▸ **Your task**: Whenever a line of the entries below holds the string "stage", copy that line and return it.
━━ Supplied material
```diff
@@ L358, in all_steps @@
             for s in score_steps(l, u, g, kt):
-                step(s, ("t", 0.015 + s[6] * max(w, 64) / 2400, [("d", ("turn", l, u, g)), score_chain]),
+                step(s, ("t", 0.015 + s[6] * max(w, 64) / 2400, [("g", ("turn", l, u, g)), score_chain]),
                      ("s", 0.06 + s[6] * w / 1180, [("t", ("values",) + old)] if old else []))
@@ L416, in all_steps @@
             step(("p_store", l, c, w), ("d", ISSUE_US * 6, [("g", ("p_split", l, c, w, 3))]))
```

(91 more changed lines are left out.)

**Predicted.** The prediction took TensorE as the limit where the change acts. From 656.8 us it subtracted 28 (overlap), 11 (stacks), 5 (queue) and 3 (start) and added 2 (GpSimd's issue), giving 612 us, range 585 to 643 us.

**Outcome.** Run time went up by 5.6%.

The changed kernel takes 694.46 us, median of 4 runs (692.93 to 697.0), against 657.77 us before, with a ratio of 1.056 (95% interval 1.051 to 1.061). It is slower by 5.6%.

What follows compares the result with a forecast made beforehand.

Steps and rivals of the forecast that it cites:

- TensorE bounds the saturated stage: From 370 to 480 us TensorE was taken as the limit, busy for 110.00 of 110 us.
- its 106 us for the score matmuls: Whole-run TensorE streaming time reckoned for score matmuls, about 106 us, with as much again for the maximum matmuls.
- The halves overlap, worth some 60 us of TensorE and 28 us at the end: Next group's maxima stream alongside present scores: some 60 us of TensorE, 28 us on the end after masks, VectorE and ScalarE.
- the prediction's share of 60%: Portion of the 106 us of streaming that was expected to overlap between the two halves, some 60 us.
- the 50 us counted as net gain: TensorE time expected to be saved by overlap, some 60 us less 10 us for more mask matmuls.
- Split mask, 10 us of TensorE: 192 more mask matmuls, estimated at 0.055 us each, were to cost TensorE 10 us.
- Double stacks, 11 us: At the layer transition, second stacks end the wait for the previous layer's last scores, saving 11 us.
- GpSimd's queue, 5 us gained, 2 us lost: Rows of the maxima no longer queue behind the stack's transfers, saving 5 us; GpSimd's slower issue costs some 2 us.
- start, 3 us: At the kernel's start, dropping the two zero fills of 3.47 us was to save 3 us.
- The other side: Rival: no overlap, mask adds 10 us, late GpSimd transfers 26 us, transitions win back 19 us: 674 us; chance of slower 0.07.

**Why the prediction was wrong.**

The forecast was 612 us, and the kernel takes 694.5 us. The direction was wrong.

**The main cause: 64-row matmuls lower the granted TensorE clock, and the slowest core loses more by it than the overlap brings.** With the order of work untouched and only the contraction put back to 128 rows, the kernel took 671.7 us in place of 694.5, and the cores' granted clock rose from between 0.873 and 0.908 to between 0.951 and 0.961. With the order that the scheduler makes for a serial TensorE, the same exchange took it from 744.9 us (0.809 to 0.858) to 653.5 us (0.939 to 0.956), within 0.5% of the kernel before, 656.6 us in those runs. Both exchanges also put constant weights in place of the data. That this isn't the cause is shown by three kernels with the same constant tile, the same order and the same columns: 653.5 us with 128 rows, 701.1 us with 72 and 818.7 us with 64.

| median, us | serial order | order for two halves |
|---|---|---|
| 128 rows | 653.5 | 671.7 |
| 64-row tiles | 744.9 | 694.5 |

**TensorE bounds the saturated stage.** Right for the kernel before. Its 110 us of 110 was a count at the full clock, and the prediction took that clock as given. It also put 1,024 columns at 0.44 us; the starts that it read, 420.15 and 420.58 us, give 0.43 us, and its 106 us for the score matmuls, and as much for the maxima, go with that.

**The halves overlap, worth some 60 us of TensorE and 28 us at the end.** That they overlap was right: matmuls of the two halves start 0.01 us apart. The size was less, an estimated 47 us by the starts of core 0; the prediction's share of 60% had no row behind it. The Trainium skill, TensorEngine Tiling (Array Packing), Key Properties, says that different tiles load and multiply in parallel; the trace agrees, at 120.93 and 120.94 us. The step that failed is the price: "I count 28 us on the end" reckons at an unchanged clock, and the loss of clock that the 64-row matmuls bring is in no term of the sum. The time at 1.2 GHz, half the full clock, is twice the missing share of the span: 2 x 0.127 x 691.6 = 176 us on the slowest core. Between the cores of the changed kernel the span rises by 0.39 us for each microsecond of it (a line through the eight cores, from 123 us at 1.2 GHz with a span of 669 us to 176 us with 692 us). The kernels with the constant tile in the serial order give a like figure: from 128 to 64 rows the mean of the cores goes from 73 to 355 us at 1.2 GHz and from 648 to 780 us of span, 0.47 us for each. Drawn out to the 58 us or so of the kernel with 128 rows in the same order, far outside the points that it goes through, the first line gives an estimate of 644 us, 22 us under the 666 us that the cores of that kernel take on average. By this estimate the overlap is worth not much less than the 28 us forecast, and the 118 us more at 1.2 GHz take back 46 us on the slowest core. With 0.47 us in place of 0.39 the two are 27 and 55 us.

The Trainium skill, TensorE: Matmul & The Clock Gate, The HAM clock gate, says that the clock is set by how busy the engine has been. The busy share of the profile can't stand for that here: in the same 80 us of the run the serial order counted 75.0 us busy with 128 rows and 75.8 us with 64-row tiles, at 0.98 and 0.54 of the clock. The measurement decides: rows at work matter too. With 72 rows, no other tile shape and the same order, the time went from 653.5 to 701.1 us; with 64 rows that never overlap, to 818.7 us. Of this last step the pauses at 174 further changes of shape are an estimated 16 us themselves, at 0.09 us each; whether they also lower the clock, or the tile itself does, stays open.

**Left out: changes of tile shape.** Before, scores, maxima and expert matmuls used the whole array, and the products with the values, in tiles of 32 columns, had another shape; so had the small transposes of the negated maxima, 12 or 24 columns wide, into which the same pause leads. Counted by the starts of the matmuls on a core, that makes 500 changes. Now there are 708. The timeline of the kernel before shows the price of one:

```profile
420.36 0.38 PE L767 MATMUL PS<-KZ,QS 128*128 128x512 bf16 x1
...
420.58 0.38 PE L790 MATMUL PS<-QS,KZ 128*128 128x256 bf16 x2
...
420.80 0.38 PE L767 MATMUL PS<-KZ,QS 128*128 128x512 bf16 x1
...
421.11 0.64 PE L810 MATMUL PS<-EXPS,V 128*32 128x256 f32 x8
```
━━━━
━━ Supplied material
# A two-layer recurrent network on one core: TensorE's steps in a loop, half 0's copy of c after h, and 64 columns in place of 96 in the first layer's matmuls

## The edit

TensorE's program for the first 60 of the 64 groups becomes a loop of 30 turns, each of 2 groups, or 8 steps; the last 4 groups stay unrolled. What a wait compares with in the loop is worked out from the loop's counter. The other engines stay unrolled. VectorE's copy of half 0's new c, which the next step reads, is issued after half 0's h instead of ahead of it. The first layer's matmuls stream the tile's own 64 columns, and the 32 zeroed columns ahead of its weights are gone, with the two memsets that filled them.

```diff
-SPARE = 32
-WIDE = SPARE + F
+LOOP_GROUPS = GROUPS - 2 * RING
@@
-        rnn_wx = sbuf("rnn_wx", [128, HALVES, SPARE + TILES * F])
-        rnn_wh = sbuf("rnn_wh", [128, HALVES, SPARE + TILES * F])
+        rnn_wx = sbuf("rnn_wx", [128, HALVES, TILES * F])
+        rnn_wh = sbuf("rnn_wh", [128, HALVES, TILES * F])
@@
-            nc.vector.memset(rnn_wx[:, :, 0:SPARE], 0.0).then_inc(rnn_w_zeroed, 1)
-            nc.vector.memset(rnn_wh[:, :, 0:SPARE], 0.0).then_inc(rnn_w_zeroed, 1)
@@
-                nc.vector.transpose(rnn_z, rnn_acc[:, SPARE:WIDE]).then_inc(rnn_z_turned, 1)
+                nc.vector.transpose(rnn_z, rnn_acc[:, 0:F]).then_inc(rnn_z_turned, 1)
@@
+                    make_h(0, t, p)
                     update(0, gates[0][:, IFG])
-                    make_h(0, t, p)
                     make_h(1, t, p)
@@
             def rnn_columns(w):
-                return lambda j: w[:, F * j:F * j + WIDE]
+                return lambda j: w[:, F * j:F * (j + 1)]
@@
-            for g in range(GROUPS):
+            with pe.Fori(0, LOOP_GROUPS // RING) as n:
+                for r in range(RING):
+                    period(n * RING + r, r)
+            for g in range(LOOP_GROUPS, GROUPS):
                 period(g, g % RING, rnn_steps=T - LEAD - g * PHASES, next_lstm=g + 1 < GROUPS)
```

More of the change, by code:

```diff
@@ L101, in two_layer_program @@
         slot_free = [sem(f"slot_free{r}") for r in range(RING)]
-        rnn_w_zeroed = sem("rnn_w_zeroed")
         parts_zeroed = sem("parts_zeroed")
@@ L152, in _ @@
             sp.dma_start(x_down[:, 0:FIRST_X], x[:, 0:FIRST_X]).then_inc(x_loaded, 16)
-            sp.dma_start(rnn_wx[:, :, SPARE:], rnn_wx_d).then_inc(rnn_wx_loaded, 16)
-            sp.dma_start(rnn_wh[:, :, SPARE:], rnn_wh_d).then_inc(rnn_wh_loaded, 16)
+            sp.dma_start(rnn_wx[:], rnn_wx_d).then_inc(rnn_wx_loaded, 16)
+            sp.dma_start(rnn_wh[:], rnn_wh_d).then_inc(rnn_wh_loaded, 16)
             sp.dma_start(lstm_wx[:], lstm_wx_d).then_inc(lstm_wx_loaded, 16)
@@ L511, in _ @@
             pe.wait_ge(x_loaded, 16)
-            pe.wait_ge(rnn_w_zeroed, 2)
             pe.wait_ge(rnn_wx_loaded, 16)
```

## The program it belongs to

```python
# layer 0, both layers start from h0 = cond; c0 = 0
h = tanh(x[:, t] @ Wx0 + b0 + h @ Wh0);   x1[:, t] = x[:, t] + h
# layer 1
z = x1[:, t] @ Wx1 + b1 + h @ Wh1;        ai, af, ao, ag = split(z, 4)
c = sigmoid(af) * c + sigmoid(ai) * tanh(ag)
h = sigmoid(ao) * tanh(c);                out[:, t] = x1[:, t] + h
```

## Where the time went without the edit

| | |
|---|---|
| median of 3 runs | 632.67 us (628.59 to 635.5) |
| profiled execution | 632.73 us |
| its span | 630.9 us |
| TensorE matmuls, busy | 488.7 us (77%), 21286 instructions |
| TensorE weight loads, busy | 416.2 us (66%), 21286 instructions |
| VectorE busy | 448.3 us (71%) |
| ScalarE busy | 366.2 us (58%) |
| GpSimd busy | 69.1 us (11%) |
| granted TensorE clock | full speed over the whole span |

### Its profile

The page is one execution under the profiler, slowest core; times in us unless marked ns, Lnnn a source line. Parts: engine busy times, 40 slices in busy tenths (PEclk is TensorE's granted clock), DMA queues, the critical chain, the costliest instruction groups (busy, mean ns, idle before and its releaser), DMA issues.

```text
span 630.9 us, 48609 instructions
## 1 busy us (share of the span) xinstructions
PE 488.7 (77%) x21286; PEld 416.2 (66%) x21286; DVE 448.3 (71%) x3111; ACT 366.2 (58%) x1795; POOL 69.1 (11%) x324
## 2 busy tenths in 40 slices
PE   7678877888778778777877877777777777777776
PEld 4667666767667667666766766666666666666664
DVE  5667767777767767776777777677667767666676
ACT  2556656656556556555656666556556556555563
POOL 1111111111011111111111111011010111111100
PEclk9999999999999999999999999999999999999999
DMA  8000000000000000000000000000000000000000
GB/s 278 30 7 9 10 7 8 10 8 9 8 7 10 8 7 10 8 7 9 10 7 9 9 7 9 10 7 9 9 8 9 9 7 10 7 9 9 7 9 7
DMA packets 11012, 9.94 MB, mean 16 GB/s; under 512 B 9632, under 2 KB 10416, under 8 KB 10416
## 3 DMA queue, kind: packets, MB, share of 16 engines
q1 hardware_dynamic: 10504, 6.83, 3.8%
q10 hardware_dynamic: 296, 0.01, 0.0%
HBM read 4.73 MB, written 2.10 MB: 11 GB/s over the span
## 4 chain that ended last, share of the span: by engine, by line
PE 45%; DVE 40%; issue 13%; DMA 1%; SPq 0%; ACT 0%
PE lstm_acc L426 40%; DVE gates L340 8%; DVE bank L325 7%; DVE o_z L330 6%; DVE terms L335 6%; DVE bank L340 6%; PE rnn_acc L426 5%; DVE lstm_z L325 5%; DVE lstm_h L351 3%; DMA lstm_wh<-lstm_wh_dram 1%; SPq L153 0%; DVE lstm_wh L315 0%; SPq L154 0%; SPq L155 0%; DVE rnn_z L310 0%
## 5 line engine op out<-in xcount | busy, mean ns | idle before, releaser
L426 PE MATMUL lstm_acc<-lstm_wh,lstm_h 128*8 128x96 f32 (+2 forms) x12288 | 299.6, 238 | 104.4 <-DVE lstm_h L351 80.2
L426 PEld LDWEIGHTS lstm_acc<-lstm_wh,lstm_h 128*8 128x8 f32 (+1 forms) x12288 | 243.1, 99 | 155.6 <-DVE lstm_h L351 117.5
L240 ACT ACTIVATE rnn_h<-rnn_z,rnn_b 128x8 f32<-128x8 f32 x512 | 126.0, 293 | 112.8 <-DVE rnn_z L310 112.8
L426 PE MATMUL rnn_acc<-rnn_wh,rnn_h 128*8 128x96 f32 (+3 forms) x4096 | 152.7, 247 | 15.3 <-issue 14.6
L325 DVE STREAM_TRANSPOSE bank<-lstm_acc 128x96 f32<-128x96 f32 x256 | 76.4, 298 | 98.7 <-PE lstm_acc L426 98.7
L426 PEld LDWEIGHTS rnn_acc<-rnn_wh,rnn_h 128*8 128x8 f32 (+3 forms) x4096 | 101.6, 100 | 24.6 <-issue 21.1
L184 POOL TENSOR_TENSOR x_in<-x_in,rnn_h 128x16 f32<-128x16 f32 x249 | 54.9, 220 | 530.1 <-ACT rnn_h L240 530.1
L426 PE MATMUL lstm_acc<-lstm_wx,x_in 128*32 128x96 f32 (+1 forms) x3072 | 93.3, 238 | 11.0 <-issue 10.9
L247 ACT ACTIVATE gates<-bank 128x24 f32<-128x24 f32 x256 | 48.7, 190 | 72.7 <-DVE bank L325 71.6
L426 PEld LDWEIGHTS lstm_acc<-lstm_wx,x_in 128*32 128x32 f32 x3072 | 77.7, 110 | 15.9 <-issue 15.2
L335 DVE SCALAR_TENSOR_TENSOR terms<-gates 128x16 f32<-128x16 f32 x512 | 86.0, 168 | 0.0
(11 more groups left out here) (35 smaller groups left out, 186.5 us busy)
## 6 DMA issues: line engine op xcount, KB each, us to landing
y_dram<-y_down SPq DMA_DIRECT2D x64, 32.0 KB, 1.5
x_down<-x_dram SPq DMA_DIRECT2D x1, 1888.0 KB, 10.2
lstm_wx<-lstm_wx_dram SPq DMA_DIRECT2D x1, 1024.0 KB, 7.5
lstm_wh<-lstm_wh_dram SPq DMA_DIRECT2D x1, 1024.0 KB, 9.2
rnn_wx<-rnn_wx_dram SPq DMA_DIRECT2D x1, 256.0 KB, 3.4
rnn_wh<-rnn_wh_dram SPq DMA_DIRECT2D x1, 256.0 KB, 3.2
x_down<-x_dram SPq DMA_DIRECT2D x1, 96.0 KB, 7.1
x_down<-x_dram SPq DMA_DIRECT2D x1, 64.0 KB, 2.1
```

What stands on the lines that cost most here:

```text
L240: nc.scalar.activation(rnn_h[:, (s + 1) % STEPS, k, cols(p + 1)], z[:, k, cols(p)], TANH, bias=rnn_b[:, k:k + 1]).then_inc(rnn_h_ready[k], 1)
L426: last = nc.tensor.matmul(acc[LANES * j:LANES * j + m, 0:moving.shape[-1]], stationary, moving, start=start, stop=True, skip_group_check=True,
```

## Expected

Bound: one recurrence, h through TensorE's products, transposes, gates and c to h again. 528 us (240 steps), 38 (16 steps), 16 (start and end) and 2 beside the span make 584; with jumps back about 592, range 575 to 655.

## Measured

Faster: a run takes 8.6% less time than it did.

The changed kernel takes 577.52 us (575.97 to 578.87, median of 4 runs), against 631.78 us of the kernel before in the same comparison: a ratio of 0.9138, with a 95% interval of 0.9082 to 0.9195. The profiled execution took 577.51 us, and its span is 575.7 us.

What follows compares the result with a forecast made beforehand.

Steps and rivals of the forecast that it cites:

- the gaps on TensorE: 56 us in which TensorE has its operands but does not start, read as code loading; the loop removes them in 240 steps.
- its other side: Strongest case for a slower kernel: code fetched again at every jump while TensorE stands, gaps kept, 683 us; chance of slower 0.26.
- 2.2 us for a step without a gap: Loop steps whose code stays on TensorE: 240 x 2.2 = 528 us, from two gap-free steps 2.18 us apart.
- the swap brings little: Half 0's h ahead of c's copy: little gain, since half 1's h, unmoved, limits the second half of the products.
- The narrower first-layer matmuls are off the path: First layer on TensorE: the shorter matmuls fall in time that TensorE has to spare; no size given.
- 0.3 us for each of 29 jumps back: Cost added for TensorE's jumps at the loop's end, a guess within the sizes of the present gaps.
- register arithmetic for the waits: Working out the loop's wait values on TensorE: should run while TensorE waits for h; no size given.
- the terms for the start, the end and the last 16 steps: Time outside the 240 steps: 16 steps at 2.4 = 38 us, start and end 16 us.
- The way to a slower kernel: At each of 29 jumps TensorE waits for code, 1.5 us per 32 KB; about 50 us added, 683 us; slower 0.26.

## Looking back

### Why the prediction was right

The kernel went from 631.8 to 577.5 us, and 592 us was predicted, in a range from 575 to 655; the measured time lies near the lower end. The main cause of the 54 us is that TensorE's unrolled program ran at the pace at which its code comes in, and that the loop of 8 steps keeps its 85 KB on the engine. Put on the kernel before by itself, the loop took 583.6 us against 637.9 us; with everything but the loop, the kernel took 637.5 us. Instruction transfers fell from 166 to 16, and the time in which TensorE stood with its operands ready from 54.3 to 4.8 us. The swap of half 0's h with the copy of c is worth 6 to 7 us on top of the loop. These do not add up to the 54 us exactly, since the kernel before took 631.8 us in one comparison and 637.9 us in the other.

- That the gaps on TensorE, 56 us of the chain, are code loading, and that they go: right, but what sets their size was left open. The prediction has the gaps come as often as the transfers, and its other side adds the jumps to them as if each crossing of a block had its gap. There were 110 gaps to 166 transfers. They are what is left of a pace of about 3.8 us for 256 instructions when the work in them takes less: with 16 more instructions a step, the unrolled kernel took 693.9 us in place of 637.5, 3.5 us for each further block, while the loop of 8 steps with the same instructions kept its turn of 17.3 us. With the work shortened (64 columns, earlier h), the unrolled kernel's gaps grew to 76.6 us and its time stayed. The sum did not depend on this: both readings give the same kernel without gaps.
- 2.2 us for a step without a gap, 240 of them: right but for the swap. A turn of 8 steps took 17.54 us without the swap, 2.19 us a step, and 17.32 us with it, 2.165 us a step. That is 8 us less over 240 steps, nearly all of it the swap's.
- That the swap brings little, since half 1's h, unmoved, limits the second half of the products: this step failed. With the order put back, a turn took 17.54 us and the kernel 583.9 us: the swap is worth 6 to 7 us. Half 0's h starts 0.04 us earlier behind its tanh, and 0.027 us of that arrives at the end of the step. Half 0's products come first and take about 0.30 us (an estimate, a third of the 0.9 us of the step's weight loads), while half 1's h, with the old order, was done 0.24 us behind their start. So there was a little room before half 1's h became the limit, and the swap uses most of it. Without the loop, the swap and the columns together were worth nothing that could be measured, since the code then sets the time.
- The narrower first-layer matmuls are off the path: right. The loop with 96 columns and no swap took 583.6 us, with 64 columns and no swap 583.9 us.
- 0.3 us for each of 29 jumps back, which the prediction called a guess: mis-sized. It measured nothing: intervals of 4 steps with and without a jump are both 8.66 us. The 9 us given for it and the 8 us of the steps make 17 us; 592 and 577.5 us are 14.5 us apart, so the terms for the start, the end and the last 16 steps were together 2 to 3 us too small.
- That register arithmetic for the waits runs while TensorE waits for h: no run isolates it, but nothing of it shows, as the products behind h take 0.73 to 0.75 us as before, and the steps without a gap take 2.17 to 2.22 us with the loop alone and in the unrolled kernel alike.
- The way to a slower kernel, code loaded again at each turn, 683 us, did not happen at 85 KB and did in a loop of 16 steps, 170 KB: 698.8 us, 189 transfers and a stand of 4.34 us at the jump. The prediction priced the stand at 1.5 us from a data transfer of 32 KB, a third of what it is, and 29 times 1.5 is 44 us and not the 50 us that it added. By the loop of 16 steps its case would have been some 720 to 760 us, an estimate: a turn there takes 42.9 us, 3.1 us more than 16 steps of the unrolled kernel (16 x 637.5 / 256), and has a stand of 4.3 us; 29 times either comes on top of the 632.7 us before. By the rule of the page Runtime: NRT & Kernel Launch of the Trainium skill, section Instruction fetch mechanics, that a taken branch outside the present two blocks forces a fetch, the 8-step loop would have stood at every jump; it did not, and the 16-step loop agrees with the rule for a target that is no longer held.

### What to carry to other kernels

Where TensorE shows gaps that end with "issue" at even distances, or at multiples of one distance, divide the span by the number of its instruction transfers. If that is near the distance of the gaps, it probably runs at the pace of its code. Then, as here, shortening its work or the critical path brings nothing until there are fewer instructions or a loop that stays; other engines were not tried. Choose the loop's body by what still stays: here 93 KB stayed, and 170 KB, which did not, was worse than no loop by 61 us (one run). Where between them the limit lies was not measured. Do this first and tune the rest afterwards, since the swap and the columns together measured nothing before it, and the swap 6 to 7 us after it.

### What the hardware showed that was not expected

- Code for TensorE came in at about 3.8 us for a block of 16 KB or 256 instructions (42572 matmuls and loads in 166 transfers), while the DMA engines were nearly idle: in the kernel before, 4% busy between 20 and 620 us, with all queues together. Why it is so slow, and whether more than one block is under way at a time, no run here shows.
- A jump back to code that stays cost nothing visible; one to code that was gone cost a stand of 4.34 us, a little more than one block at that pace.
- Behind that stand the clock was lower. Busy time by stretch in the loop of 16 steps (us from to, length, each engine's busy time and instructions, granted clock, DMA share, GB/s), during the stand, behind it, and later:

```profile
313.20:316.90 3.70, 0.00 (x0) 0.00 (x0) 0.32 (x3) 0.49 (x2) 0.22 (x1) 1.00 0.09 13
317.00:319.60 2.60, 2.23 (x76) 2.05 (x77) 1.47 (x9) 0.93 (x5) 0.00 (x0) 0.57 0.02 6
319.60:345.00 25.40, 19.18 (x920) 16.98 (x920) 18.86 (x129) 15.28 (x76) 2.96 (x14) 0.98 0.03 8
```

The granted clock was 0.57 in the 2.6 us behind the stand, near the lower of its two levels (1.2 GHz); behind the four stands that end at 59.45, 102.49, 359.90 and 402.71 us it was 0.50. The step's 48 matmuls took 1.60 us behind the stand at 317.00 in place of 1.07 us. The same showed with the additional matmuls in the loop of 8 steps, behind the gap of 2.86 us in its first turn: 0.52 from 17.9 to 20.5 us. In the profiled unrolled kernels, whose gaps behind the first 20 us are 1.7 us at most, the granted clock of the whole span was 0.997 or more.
━━━━
▸ **Response**:
- TensorE bounds the saturated stage: From 370 to 480 us TensorE was taken as the limit, busy for 110.00 of 110 us.
**TensorE bounds the saturated stage.** Right for the kernel before. Its 110 us of 110 was a count at the full clock, and the prediction took that clock as given. It also put 1,024 columns at 0.44 us; the starts that it read, 420.15 and 420.58 us, give 0.43 us, and its 106 us for the score matmuls, and as much for the maxima, go with that.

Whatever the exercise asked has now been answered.